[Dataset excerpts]
★ ★ ★ ★ ★
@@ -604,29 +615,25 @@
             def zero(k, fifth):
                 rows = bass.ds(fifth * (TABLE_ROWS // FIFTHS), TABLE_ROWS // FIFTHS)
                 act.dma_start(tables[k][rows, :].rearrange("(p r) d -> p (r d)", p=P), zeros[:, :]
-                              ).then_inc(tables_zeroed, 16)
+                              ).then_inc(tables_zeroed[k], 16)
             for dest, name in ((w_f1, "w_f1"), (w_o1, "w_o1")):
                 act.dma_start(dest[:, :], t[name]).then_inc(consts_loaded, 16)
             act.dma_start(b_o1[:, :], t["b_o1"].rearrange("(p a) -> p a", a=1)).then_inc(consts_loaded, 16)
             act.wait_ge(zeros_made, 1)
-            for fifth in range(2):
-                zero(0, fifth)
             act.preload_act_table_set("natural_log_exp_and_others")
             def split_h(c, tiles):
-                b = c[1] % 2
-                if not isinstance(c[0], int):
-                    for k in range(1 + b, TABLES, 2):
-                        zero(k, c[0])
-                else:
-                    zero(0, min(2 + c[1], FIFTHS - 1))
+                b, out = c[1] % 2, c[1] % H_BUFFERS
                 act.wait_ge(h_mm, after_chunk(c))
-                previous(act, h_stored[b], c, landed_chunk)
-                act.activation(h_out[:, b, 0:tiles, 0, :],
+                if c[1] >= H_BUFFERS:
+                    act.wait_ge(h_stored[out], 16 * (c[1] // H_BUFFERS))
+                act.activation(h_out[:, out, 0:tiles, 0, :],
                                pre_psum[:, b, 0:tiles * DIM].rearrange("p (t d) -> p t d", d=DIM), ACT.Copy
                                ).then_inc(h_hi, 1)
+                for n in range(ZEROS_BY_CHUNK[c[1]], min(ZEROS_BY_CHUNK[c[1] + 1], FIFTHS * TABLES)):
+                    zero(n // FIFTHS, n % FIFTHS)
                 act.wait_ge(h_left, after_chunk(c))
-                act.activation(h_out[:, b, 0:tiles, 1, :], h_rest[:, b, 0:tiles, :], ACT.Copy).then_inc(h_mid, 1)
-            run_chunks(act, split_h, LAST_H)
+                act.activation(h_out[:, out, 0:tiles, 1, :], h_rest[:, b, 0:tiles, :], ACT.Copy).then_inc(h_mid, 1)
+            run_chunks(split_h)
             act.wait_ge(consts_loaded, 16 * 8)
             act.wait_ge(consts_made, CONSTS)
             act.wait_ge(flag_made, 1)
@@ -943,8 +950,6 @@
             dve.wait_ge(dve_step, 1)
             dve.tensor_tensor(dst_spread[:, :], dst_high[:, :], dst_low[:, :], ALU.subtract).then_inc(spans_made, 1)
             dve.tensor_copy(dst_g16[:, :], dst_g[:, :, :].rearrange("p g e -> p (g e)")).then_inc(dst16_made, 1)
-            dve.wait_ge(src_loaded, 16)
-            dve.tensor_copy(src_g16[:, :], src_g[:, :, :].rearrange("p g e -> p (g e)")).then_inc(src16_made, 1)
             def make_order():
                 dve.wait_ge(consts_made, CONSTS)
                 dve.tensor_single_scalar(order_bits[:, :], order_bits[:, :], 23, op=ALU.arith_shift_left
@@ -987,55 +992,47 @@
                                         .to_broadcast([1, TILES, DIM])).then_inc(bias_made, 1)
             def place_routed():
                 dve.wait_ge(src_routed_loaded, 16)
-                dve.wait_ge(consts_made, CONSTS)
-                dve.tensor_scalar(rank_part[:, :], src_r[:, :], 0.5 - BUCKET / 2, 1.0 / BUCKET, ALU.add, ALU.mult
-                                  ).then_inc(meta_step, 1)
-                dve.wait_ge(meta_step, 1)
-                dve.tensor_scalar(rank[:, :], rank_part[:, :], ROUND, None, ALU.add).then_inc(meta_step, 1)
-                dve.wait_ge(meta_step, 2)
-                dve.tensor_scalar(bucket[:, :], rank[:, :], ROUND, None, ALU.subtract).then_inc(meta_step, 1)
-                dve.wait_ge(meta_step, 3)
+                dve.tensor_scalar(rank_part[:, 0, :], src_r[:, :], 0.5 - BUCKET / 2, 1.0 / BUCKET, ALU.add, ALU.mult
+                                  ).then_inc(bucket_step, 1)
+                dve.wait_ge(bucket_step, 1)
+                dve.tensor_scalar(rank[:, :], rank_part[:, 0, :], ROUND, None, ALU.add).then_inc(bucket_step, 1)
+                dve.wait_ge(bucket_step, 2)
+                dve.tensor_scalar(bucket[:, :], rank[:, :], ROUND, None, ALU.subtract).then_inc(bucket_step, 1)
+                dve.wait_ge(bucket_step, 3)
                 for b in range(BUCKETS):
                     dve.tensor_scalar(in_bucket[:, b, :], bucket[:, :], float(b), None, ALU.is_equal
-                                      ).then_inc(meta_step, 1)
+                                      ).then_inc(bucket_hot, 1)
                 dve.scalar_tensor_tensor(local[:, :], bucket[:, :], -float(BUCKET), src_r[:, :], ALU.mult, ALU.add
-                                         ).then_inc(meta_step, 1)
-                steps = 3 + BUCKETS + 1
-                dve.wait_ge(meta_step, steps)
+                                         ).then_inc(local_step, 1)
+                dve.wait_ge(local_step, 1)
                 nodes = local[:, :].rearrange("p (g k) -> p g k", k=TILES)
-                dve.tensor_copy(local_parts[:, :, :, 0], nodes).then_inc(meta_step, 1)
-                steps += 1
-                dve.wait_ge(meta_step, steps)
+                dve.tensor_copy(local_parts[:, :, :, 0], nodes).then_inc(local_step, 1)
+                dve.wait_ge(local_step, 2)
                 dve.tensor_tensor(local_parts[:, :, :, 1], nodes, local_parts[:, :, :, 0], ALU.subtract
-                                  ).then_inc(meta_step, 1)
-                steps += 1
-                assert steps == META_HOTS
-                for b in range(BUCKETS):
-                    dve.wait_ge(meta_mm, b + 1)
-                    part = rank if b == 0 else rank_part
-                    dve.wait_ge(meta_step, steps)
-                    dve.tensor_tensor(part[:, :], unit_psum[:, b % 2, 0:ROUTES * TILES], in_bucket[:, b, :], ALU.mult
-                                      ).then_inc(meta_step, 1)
★ ★ ★ ★ ★
The problem:
Nothing in the records may be altered; restate them word for word.

Reply to the task:
@@ -604,29 +615,25 @@
             def zero(k, fifth):
                 rows = bass.ds(fifth * (TABLE_ROWS // FIFTHS), TABLE_ROWS // FIFTHS)
                 act.dma_start(tables[k][rows, :].rearrange("(p r) d -> p (r d)", p=P), zeros[:, :]
-                              ).then_inc(tables_zeroed, 16)
+                              ).then_inc(tables_zeroed[k], 16)
             for dest, name in ((w_f1, "w_f1"), (w_o1, "w_o1")):
                 act.dma_start(dest[:, :], t[name]).then_inc(consts_loaded, 16)
             act.dma_start(b_o1[:, :], t["b_o1"].rearrange("(p a) -> p a", a=1)).then_inc(consts_loaded, 16)
             act.wait_ge(zeros_made, 1)
-            for fifth in range(2):
-                zero(0, fifth)
             act.preload_act_table_set("natural_log_exp_and_others")
             def split_h(c, tiles):
-                b = c[1] % 2
-                if not isinstance(c[0], int):
-                    for k in range(1 + b, TABLES, 2):
-                        zero(k, c[0])
-                else:
-                    zero(0, min(2 + c[1], FIFTHS - 1))
+                b, out = c[1] % 2, c[1] % H_BUFFERS
                 act.wait_ge(h_mm, after_chunk(c))
-                previous(act, h_stored[b], c, landed_chunk)
-                act.activation(h_out[:, b, 0:tiles, 0, :],
+                if c[1] >= H_BUFFERS:
+                    act.wait_ge(h_stored[out], 16 * (c[1] // H_BUFFERS))
+                act.activation(h_out[:, out, 0:tiles, 0, :],
                                pre_psum[:, b, 0:tiles * DIM].rearrange("p (t d) -> p t d", d=DIM), ACT.Copy
                                ).then_inc(h_hi, 1)
+                for n in range(ZEROS_BY_CHUNK[c[1]], min(ZEROS_BY_CHUNK[c[1] + 1], FIFTHS * TABLES)):
+                    zero(n // FIFTHS, n % FIFTHS)
                 act.wait_ge(h_left, after_chunk(c))
-                act.activation(h_out[:, b, 0:tiles, 1, :], h_rest[:, b, 0:tiles, :], ACT.Copy).then_inc(h_mid, 1)
-            run_chunks(act, split_h, LAST_H)
+                act.activation(h_out[:, out, 0:tiles, 1, :], h_rest[:, b, 0:tiles, :], ACT.Copy).then_inc(h_mid, 1)
+            run_chunks(split_h)
             act.wait_ge(consts_loaded, 16 * 8)
             act.wait_ge(consts_made, CONSTS)
             act.wait_ge(flag_made, 1)
@@ -943,8 +950,6 @@
             dve.wait_ge(dve_step, 1)
             dve.tensor_tensor(dst_spread[:, :], dst_high[:, :], dst_low[:, :], ALU.subtract).then_inc(spans_made, 1)
             dve.tensor_copy(dst_g16[:, :], dst_g[:, :, :].rearrange("p g e -> p (g e)")).then_inc(dst16_made, 1)
-            dve.wait_ge(src_loaded, 16)
-            dve.tensor_copy(src_g16[:, :], src_g[:, :, :].rearrange("p g e -> p (g e)")).then_inc(src16_made, 1)
             def make_order():
                 dve.wait_ge(consts_made, CONSTS)
                 dve.tensor_single_scalar(order_bits[:, :], order_bits[:, :], 23, op=ALU.arith_shift_left
@@ -987,55 +992,47 @@
                                         .to_broadcast([1, TILES, DIM])).then_inc(bias_made, 1)
             def place_routed():
                 dve.wait_ge(src_routed_loaded, 16)
-                dve.wait_ge(consts_made, CONSTS)
-                dve.tensor_scalar(rank_part[:, :], src_r[:, :], 0.5 - BUCKET / 2, 1.0 / BUCKET, ALU.add, ALU.mult
-                                  ).then_inc(meta_step, 1)
-                dve.wait_ge(meta_step, 1)
-                dve.tensor_scalar(rank[:, :], rank_part[:, :], ROUND, None, ALU.add).then_inc(meta_step, 1)
-                dve.wait_ge(meta_step, 2)
-                dve.tensor_scalar(bucket[:, :], rank[:, :], ROUND, None, ALU.subtract).then_inc(meta_step, 1)
-                dve.wait_ge(meta_step, 3)
+                dve.tensor_scalar(rank_part[:, 0, :], src_r[:, :], 0.5 - BUCKET / 2, 1.0 / BUCKET, ALU.add, ALU.mult
+                                  ).then_inc(bucket_step, 1)
+                dve.wait_ge(bucket_step, 1)
+                dve.tensor_scalar(rank[:, :], rank_part[:, 0, :], ROUND, None, ALU.add).then_inc(bucket_step, 1)
+                dve.wait_ge(bucket_step, 2)
+                dve.tensor_scalar(bucket[:, :], rank[:, :], ROUND, None, ALU.subtract).then_inc(bucket_step, 1)
+                dve.wait_ge(bucket_step, 3)
                 for b in range(BUCKETS):
                     dve.tensor_scalar(in_bucket[:, b, :], bucket[:, :], float(b), None, ALU.is_equal
-                                      ).then_inc(meta_step, 1)
+                                      ).then_inc(bucket_hot, 1)
                 dve.scalar_tensor_tensor(local[:, :], bucket[:, :], -float(BUCKET), src_r[:, :], ALU.mult, ALU.add
-                                         ).then_inc(meta_step, 1)
-                steps = 3 + BUCKETS + 1
-                dve.wait_ge(meta_step, steps)
+                                         ).then_inc(local_step, 1)
+                dve.wait_ge(local_step, 1)
                 nodes = local[:, :].rearrange("p (g k) -> p g k", k=TILES)
-                dve.tensor_copy(local_parts[:, :, :, 0], nodes).then_inc(meta_step, 1)
-                steps += 1
-                dve.wait_ge(meta_step, steps)
+                dve.tensor_copy(local_parts[:, :, :, 0], nodes).then_inc(local_step, 1)
+                dve.wait_ge(local_step, 2)
                 dve.tensor_tensor(local_parts[:, :, :, 1], nodes, local_parts[:, :, :, 0], ALU.subtract
-                                  ).then_inc(meta_step, 1)
-                steps += 1
-                assert steps == META_HOTS
-                for b in range(BUCKETS):
-                    dve.wait_ge(meta_mm, b + 1)
-                    part = rank if b == 0 else rank_part
-                    dve.wait_ge(meta_step, steps)
-                    dve.tensor_tensor(part[:, :], unit_psum[:, b % 2, 0:ROUTES * TILES], in_bucket[:, b, :], ALU.mult
-                                      ).then_inc(meta_step, 1)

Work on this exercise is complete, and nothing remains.